* WHAT THE TASK REQUIRES:
Entries follow. Give back exactly the lines starting at the one containing "0.922 | 0.949 |" and ending at the one containing "- Those 3.4", and no other lines.

* DATA RECORDS:
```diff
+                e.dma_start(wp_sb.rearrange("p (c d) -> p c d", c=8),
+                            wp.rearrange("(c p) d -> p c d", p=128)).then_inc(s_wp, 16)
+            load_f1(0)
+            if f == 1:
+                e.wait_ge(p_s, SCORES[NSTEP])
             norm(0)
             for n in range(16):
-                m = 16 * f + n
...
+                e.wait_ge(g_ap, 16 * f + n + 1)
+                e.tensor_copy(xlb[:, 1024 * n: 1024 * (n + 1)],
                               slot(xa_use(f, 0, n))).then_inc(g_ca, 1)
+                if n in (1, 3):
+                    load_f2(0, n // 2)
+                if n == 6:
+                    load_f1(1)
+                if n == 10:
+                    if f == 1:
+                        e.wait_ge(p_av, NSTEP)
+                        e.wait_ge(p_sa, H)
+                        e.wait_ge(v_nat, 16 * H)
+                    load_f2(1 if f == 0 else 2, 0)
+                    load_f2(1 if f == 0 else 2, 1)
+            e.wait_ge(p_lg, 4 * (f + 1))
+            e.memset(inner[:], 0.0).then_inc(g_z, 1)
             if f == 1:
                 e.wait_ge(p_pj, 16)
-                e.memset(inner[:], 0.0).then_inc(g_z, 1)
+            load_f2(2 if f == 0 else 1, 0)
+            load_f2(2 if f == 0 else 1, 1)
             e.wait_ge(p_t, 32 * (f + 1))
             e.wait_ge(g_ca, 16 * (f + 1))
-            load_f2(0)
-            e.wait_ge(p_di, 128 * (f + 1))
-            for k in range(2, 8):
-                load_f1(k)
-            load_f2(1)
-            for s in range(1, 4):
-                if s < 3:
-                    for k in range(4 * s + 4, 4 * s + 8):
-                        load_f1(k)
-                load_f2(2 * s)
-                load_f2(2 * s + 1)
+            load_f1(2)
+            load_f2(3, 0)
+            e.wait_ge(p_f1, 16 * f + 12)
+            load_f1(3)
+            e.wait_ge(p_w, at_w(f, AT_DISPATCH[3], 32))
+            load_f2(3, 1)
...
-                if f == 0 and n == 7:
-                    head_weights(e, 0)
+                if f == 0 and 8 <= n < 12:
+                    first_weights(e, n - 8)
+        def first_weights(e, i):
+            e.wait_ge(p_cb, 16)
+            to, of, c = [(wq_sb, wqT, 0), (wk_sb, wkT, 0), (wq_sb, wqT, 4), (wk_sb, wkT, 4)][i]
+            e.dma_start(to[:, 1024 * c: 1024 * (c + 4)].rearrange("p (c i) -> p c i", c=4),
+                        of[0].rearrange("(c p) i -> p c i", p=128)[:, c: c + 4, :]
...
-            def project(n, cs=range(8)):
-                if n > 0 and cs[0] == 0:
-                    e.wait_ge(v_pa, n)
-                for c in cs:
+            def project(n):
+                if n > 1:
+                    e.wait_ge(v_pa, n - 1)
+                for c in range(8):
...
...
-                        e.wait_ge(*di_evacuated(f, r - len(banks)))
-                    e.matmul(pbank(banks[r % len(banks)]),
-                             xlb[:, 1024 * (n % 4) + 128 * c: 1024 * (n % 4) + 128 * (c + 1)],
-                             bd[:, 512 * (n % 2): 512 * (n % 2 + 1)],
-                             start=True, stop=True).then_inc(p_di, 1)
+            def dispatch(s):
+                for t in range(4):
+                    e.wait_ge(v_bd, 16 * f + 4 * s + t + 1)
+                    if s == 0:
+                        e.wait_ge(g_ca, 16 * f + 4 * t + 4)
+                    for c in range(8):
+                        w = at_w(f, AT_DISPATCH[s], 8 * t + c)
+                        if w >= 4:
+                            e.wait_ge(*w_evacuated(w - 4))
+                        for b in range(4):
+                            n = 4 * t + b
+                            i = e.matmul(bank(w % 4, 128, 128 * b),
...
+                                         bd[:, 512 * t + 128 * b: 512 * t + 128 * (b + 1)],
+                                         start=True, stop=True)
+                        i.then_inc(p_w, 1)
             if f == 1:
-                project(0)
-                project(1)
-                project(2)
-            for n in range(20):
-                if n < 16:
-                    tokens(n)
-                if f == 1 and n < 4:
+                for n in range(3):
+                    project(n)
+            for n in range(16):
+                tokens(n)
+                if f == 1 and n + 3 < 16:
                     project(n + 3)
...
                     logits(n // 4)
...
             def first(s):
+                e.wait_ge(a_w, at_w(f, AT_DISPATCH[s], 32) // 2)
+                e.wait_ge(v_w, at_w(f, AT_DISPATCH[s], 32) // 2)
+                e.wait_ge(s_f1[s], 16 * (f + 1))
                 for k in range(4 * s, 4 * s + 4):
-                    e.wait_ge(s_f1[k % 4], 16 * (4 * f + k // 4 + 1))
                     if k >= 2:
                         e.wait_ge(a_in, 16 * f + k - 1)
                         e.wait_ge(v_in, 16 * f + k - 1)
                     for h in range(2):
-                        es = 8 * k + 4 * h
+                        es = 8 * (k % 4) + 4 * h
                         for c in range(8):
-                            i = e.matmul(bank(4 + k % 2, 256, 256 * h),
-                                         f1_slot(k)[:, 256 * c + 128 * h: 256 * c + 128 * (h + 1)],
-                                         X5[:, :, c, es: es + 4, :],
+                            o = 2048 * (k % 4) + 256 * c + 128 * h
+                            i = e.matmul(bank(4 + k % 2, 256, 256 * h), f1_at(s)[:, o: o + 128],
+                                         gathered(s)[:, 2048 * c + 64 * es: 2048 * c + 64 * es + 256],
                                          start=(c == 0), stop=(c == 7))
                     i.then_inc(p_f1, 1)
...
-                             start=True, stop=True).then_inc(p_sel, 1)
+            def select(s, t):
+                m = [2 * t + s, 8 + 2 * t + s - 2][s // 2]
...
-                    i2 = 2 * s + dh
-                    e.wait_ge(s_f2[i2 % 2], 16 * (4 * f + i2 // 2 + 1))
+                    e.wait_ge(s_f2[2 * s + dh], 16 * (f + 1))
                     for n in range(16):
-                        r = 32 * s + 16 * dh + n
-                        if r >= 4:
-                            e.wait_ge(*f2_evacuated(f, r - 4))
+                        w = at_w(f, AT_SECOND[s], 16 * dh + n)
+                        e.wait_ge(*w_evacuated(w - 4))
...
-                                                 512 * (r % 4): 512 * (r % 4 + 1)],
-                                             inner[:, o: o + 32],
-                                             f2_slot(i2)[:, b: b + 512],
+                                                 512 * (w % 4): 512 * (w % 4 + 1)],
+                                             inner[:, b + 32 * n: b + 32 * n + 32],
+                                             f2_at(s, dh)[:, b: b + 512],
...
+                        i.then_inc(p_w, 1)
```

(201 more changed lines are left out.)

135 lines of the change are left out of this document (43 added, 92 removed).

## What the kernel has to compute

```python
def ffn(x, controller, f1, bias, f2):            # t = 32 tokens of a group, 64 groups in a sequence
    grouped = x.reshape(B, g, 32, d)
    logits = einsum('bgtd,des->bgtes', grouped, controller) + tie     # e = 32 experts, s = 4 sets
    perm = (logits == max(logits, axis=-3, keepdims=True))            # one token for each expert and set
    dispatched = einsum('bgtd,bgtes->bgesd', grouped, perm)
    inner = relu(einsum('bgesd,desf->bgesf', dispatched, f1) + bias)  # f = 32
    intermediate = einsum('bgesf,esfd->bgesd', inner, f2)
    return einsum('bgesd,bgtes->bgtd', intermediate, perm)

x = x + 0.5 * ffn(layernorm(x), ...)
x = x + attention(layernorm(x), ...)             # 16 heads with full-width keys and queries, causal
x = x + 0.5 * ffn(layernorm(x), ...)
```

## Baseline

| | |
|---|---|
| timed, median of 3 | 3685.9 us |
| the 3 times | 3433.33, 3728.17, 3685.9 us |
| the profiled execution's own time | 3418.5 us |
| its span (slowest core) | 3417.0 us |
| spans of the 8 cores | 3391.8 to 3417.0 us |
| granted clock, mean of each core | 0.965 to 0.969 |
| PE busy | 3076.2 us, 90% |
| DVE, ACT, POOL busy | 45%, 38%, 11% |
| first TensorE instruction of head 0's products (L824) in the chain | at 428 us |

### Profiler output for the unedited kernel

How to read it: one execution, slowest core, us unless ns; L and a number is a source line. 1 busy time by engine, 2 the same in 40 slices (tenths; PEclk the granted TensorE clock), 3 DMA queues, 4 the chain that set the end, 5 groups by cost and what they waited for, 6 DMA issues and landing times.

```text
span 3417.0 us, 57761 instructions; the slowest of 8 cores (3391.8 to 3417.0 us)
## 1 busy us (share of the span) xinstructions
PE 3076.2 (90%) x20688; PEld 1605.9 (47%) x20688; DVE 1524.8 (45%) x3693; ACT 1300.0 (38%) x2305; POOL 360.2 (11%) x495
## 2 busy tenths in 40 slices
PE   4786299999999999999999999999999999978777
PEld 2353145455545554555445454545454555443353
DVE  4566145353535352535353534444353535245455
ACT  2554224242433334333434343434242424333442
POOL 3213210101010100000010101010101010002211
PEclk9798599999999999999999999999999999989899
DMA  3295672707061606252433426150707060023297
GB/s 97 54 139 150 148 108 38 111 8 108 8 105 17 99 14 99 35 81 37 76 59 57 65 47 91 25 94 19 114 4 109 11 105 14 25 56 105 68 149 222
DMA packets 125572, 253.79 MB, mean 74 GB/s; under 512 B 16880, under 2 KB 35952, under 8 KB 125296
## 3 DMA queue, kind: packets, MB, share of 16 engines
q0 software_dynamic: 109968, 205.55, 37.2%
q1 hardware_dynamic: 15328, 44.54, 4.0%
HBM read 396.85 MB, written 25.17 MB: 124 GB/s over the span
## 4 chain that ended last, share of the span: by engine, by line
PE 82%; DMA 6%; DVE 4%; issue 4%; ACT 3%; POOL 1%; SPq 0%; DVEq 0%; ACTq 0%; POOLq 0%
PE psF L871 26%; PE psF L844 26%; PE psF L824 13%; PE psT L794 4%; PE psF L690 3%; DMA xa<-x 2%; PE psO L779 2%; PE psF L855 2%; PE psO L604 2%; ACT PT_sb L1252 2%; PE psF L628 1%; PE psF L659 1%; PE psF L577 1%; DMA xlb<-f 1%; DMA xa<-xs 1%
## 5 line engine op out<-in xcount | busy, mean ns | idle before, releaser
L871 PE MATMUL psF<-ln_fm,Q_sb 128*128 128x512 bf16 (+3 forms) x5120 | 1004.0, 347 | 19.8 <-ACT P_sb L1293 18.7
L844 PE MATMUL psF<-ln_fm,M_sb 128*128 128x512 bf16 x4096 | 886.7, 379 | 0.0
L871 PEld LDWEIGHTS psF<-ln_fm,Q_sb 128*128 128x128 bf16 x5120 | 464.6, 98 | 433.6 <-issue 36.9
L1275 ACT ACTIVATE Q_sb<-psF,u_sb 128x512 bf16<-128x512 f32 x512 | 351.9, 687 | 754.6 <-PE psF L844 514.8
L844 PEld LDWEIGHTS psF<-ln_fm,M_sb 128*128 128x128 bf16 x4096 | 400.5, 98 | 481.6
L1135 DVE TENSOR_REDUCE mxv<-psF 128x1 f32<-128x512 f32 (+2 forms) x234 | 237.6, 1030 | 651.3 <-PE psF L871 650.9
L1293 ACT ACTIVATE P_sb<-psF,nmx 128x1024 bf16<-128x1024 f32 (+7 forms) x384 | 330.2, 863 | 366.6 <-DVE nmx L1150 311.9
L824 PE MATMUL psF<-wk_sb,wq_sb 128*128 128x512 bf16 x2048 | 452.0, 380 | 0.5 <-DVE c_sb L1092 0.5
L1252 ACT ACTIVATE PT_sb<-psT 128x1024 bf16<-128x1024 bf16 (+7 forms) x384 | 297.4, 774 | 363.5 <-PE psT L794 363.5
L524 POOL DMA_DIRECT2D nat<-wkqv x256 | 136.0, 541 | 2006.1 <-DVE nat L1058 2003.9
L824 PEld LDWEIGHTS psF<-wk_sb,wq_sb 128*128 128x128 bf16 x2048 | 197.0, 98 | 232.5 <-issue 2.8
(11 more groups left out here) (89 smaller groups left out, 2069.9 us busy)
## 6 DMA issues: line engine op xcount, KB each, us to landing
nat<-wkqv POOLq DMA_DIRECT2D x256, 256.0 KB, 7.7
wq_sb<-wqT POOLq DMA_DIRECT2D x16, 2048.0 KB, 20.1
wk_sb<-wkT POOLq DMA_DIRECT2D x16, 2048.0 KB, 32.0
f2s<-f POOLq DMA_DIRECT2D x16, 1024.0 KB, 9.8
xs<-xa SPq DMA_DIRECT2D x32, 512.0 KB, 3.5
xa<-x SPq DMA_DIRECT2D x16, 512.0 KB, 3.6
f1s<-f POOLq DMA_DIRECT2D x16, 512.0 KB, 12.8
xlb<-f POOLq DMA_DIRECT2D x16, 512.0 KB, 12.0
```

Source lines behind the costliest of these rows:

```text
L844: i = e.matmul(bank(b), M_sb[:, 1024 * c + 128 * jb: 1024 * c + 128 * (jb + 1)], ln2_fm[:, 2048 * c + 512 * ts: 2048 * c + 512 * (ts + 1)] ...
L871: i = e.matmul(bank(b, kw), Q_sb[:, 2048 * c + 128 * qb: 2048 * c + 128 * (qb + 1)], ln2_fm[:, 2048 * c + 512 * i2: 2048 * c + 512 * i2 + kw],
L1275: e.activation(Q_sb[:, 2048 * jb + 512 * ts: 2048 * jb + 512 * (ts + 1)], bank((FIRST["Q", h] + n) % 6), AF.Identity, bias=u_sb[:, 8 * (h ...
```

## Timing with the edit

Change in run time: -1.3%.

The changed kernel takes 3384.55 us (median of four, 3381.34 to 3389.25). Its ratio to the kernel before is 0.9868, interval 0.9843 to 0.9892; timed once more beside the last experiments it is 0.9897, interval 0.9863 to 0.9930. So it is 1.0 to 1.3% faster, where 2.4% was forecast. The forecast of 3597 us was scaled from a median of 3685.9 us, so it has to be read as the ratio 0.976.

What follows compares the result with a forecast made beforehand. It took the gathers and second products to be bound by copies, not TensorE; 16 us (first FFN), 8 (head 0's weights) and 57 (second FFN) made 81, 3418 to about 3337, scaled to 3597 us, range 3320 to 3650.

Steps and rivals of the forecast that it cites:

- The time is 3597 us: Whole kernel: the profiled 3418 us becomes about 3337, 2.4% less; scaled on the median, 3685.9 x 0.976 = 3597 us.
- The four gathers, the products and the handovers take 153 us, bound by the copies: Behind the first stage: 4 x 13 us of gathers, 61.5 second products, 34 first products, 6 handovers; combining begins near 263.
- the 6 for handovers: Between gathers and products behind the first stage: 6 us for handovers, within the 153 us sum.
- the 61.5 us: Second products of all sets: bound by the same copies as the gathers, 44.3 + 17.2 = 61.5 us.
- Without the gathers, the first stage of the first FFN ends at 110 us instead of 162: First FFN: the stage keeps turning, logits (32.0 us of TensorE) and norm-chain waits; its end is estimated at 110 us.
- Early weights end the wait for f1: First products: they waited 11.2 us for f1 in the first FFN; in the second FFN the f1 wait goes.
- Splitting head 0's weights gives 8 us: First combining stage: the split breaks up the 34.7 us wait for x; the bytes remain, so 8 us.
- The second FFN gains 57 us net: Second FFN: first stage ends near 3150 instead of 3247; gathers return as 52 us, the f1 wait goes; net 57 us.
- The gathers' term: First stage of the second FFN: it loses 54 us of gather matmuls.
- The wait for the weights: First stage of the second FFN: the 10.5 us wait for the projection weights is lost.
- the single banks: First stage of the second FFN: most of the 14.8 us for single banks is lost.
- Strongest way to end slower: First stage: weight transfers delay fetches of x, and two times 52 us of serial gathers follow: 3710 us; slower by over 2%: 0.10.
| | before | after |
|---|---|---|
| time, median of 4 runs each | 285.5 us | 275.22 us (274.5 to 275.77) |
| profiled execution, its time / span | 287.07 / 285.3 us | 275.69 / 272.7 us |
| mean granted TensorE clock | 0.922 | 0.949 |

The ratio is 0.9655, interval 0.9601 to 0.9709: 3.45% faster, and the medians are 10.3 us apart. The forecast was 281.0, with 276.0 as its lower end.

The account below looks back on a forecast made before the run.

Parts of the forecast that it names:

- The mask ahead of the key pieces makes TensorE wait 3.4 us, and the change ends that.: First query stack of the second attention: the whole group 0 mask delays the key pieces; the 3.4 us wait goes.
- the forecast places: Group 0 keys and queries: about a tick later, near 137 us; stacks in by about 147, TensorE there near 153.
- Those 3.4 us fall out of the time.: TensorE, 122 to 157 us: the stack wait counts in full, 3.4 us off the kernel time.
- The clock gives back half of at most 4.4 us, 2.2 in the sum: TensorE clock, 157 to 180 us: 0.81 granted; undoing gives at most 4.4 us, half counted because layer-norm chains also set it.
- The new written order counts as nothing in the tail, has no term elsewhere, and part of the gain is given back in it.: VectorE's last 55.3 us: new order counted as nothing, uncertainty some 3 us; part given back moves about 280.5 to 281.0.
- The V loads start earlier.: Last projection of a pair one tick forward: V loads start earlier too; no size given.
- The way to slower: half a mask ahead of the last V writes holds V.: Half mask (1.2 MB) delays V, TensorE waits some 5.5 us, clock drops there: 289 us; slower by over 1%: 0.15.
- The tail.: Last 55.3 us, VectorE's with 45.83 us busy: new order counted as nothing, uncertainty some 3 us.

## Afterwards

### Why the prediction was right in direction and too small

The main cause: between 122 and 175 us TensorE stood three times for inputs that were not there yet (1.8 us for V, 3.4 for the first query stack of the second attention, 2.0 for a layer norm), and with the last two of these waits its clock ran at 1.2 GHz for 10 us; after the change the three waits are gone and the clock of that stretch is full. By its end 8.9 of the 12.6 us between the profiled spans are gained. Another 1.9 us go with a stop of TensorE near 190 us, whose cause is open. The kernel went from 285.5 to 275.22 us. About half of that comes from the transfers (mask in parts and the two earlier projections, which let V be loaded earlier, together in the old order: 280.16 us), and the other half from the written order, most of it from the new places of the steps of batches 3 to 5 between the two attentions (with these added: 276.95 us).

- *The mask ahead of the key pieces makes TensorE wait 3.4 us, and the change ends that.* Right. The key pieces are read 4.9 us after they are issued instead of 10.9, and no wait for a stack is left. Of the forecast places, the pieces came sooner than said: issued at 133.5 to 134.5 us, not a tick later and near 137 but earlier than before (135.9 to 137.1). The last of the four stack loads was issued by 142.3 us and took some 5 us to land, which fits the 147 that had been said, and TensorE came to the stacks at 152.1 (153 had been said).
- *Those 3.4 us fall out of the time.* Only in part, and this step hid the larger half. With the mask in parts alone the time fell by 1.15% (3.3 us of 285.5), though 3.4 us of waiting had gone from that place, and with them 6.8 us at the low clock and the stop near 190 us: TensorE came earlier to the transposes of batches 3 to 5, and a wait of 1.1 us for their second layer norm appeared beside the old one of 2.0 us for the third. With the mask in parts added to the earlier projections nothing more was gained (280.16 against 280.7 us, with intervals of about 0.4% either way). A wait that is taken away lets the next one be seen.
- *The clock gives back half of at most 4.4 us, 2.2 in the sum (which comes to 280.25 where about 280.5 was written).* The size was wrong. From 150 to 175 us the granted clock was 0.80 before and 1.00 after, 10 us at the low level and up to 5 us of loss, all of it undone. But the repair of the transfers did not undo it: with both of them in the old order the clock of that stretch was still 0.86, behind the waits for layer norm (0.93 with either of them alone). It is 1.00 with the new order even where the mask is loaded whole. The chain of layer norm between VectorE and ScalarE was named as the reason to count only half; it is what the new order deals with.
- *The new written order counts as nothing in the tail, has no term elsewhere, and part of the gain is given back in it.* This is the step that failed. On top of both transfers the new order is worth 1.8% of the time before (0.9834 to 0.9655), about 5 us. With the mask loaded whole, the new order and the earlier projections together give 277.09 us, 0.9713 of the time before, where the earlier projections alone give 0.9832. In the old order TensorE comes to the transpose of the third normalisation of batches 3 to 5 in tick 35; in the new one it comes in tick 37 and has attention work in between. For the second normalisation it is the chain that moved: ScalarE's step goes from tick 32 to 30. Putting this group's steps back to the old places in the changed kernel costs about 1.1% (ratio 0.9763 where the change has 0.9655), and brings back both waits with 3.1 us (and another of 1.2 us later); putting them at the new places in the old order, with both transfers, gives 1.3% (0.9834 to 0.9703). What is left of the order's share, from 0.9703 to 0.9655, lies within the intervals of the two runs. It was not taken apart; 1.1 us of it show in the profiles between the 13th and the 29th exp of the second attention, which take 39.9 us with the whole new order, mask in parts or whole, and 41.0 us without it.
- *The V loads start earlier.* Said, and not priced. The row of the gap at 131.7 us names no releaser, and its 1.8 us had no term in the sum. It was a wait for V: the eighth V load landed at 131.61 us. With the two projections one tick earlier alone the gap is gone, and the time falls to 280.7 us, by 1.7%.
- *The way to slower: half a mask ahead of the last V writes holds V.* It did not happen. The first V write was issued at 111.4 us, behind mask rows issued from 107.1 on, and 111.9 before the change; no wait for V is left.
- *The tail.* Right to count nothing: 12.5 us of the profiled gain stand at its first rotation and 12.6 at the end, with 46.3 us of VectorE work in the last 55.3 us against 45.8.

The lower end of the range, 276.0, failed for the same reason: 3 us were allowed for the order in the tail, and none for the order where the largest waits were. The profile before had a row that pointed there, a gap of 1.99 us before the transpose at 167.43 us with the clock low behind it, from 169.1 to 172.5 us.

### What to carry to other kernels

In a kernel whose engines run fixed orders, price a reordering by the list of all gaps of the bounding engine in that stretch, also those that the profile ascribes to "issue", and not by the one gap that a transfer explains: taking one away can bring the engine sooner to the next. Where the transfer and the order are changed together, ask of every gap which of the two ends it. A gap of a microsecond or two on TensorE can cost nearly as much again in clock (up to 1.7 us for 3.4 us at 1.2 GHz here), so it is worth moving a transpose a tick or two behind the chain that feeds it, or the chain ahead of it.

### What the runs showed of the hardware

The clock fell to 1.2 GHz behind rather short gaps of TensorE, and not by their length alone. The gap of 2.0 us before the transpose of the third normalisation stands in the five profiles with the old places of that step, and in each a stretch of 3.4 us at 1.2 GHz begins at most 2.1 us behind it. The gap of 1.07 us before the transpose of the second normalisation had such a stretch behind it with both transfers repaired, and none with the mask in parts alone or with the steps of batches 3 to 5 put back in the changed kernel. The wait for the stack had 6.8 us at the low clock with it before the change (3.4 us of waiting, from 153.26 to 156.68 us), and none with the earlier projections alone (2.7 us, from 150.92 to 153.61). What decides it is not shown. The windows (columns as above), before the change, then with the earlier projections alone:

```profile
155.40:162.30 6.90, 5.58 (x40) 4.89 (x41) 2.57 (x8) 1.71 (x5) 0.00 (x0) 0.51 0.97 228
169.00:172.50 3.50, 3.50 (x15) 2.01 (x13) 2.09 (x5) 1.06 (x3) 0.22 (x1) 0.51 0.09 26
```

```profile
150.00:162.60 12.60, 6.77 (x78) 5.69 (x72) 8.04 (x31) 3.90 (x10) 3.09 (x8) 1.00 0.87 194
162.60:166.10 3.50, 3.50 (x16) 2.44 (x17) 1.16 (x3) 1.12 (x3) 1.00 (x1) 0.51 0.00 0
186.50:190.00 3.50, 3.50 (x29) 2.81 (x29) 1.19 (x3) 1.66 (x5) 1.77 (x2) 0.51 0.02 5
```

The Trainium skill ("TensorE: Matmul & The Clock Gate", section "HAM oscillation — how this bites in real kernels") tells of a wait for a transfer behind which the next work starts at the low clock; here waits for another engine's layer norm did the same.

* SOLUTION TO THE PROBLEM:
| mean granted TensorE clock | 0.922 | 0.949 |

The ratio is 0.9655, interval 0.9601 to 0.9709: 3.45% faster, and the medians are 10.3 us apart. The forecast was 281.0, with 276.0 as its lower end.

The account below looks back on a forecast made before the run.

Parts of the forecast that it names:

- The mask ahead of the key pieces makes TensorE wait 3.4 us, and the change ends that.: First query stack of the second attention: the whole group 0 mask delays the key pieces; the 3.4 us wait goes.
- the forecast places: Group 0 keys and queries: about a tick later, near 137 us; stacks in by about 147, TensorE there near 153.
- Those 3.4 us fall out of the time.: TensorE, 122 to 157 us: the stack wait counts in full, 3.4 us off the kernel time.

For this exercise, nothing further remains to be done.